Ever so vigilant for the elusive deer

By Alkali Springs correspondent

With hunting season over, we have heard the usual annual grumbling that all the really big deer have migrated to Beaver Creek Park where they are protected from being killed. We don't know about that but of late we have been seeing some really big bucks both in the park and on the road from Havre to the park. Every morning that we have traveled the road we have seen some just around dawn except for the mornings that the wind is blowing.

Those mornings we never see a deer anywhere. That leads us to the conclusion that deer don't like wind. Not that we blame them. Folks from Kalispell come over here to hunt and we hear them complain about their winds at home. We keep our mouth shut but when they get out of their rig at, say, Cut Bank on a normal windy day, then they realize what wind really is. Anyhow, where we travel, there do not seem to be any fewer deer after hunting season than there were before. So maybe the deer have gotten elusive or there are just loads and loads of deer in this country.

One fellow was telling us the other day that he saw a couple of bobcats in Beaver Creek Park. This is a real treat because usually those nocturnal animals are not seen, leading to much speculation as to just how the bobcat population is doing in the beautiful Bear Paws. He saw the animals, one on each side of the Beaver Creek Highway, just after dawn. It was a moment he will not forget for a long time.

It reminds us that if you spend enough time in the mountains or going up and down mountain roads, you are going to see lots and lots of wildlife. One winter day a few years ago we were traveling south on the Beaver Creek Highway just below Rotary Hill and along loped a deer beside our car with a huge eagle on its back. If that wasn't a sight for sore eyes. To this day we have not forgotten how that looked.

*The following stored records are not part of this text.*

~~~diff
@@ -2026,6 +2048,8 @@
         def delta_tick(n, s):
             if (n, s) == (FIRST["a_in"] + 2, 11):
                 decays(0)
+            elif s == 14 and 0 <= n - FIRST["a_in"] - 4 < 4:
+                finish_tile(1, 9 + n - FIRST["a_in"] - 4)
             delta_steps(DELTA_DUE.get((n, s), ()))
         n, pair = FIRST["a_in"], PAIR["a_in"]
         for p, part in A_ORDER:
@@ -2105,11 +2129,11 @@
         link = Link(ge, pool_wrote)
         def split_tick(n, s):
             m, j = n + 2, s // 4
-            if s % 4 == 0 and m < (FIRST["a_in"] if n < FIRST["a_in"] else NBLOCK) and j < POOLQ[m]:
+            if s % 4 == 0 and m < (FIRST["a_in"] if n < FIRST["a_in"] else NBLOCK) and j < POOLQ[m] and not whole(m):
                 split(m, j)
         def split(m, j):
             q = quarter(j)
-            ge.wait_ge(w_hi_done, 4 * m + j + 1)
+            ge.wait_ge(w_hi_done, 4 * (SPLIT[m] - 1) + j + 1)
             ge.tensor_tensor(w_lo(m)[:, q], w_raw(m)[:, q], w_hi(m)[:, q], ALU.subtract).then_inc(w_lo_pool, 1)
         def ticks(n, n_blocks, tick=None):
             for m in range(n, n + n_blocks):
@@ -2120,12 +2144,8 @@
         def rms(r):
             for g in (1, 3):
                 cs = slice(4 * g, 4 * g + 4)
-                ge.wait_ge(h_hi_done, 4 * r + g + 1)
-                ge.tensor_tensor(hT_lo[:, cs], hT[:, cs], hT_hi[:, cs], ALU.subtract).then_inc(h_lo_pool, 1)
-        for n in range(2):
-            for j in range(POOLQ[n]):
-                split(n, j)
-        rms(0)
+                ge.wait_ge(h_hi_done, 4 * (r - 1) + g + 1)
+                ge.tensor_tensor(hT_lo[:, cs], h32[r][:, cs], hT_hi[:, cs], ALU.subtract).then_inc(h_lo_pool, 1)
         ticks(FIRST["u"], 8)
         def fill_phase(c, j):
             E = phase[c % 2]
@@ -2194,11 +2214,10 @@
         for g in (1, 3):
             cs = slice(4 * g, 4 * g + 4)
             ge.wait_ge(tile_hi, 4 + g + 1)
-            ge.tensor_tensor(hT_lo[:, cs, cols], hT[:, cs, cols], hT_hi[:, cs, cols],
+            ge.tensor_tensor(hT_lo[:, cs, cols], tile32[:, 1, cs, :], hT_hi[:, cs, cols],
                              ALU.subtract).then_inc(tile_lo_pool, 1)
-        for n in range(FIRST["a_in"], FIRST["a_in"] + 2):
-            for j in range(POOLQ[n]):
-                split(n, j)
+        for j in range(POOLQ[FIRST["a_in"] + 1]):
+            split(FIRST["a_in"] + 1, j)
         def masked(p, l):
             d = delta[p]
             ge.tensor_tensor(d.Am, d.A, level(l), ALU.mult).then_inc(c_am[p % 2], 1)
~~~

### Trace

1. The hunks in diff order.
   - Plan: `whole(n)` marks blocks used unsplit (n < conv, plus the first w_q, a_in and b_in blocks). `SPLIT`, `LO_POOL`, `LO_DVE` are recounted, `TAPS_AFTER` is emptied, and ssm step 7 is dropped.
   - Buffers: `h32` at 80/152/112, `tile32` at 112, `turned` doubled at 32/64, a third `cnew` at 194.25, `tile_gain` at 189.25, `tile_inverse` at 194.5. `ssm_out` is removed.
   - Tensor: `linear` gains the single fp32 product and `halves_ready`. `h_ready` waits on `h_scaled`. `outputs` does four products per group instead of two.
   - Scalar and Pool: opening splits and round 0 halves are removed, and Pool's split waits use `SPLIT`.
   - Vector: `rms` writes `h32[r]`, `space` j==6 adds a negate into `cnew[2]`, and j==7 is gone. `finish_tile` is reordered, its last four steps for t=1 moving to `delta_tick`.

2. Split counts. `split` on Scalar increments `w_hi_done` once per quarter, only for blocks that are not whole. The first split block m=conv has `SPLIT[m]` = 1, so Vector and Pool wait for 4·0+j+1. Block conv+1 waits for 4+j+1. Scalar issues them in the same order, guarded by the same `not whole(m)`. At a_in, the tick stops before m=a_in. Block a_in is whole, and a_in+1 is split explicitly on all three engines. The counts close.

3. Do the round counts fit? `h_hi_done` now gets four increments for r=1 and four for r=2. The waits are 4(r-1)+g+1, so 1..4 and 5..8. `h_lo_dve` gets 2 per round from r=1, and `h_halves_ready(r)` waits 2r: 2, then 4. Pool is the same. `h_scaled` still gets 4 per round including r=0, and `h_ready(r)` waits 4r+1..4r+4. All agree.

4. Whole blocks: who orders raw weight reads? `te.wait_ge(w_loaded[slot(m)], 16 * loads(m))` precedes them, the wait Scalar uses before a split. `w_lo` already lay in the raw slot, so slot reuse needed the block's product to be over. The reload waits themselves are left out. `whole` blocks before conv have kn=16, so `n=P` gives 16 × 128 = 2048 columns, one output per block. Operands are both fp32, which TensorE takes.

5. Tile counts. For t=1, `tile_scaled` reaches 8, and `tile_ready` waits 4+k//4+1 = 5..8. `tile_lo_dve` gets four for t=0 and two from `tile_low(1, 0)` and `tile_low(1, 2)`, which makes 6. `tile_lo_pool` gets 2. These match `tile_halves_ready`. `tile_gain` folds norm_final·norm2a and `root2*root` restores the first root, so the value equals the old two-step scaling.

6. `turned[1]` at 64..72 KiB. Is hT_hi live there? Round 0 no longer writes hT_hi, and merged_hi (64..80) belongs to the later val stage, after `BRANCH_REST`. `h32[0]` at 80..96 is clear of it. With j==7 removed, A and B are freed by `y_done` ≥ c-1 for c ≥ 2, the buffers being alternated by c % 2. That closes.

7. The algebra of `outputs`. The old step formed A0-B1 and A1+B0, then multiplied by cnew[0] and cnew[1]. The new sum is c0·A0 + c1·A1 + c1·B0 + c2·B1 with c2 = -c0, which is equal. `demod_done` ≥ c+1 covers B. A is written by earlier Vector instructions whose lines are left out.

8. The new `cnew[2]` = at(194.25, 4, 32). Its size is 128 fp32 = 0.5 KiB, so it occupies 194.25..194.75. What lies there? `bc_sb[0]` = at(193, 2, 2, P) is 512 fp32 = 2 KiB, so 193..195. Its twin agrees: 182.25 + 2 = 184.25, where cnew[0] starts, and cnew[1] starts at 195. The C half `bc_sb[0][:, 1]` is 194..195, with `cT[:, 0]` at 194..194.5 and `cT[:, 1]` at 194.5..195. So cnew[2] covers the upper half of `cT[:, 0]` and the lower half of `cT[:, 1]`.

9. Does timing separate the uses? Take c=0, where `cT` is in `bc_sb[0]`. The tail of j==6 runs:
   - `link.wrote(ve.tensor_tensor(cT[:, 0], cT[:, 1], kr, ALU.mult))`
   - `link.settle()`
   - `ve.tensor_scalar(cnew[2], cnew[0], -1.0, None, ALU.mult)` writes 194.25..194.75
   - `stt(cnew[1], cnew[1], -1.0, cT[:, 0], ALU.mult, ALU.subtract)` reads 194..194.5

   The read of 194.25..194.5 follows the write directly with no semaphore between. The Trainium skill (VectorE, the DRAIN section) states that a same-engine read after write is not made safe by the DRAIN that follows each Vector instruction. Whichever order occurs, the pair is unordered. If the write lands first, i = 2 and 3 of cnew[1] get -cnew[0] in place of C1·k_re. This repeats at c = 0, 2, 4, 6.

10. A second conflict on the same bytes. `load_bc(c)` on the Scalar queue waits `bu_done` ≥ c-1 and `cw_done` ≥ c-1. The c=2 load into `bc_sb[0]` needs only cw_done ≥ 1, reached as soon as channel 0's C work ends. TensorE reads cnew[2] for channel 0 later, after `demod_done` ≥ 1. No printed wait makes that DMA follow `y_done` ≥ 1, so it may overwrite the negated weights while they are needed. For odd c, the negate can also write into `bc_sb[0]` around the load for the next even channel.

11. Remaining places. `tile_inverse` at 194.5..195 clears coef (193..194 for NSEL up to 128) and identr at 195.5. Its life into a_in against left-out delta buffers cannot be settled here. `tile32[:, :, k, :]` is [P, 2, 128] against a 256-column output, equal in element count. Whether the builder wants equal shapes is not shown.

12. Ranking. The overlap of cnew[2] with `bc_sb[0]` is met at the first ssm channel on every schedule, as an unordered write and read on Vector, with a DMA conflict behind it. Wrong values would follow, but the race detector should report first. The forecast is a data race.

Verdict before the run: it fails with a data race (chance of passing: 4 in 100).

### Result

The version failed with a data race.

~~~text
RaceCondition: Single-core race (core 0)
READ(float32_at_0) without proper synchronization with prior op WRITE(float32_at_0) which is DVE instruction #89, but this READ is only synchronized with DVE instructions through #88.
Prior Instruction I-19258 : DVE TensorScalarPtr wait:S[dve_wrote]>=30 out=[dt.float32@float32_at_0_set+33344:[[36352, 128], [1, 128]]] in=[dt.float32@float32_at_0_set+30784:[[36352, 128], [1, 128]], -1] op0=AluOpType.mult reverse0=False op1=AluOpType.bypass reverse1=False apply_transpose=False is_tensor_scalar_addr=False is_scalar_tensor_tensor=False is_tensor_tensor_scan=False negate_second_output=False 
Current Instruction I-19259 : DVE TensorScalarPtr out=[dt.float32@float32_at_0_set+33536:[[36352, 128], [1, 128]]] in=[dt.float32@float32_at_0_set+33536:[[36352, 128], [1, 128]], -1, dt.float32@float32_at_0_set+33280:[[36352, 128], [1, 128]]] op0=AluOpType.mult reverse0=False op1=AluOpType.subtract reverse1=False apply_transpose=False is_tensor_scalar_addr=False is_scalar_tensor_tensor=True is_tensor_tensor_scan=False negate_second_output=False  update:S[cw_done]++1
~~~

Or consider the time that we were in our tiny gray chalet high up on the mountain early one winter morning when a deer came bounding by chased by a coyote. Just up the hill from us, the coyote got the deer down and was poised for the kill. We, dressed in our pajamas, ran outside with a broom, got up close to the coyote and hit him over the head several times until he slunk away. The deer just lay there gasping for breath. The coyote had run him so far that he just gave up, exhausted. We saw a tiny bit of blood but not much so trudged back into the cabin. That afternoon, there he was eating some grass alongside of a snow patch and we think he did just fine.

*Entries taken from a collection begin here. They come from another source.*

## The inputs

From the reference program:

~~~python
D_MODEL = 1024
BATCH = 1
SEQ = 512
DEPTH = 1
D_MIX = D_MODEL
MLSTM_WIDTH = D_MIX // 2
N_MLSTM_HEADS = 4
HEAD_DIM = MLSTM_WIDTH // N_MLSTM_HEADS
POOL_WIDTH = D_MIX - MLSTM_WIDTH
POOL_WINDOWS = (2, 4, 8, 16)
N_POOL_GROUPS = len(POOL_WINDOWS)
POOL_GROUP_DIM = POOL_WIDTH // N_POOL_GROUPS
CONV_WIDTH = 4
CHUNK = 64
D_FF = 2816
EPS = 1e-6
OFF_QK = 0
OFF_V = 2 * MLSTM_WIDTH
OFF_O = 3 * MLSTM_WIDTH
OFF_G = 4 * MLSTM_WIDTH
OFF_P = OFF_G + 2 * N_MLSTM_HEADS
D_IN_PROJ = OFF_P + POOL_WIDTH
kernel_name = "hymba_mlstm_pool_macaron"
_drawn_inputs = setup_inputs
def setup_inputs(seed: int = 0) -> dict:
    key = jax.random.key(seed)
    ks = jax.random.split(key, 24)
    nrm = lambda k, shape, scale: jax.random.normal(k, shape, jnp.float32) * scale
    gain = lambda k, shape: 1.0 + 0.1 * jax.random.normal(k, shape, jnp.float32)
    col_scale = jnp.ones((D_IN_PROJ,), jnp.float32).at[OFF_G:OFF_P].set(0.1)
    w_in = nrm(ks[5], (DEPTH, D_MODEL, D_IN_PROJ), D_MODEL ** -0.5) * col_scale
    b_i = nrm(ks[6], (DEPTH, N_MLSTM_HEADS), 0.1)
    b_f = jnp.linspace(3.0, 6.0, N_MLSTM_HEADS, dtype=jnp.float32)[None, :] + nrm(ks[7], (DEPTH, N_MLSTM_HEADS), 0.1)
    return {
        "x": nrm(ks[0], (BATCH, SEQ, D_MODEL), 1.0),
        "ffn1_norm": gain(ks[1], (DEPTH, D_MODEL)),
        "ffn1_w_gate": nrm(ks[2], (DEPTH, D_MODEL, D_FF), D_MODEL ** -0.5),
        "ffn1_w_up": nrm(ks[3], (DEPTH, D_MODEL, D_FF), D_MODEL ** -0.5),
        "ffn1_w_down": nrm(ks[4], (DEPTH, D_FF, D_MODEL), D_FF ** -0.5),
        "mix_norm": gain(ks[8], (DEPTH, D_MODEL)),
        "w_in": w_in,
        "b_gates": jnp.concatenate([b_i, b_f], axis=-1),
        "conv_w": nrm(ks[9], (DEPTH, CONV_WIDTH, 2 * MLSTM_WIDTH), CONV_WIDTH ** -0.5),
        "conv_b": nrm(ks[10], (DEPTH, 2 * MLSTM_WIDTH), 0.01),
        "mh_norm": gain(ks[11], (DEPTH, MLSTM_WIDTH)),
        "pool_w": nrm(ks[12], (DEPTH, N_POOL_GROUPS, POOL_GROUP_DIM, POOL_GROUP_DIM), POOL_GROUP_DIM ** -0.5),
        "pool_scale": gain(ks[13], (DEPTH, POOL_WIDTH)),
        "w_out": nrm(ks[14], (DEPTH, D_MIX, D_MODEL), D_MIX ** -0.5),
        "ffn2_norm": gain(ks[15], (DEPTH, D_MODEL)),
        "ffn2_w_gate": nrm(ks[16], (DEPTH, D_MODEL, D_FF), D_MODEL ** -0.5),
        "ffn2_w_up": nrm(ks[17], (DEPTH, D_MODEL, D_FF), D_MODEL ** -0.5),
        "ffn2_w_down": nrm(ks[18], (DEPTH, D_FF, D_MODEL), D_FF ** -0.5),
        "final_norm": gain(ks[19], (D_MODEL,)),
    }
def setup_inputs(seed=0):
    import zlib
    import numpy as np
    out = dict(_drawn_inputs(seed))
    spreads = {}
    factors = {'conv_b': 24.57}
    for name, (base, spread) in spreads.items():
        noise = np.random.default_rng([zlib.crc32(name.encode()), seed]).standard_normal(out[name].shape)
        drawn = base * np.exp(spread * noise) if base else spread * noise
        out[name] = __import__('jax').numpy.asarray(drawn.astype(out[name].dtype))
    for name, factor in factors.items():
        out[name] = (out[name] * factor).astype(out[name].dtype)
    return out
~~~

It was another time of being at the right place at the right time. We have learned the trick of that is to be out there as much as possible, traveling up and down roads, armed with camera, just looking around.

You try that and the rewards will be great. Maybe not the first day, but it will happen. Guaranteed.

Have you noticed the huge amount of geese flying overhead during the last couple of weeks? There are two theories as to why. Some say it is because we have only started to have winter and they had not yet left.

Others say we are going to have such a humdinger of a winter when it does come that everything is leaving. One lady out in the mountains reported that she even saw a flock of snow geese flying over. Now that is unusual.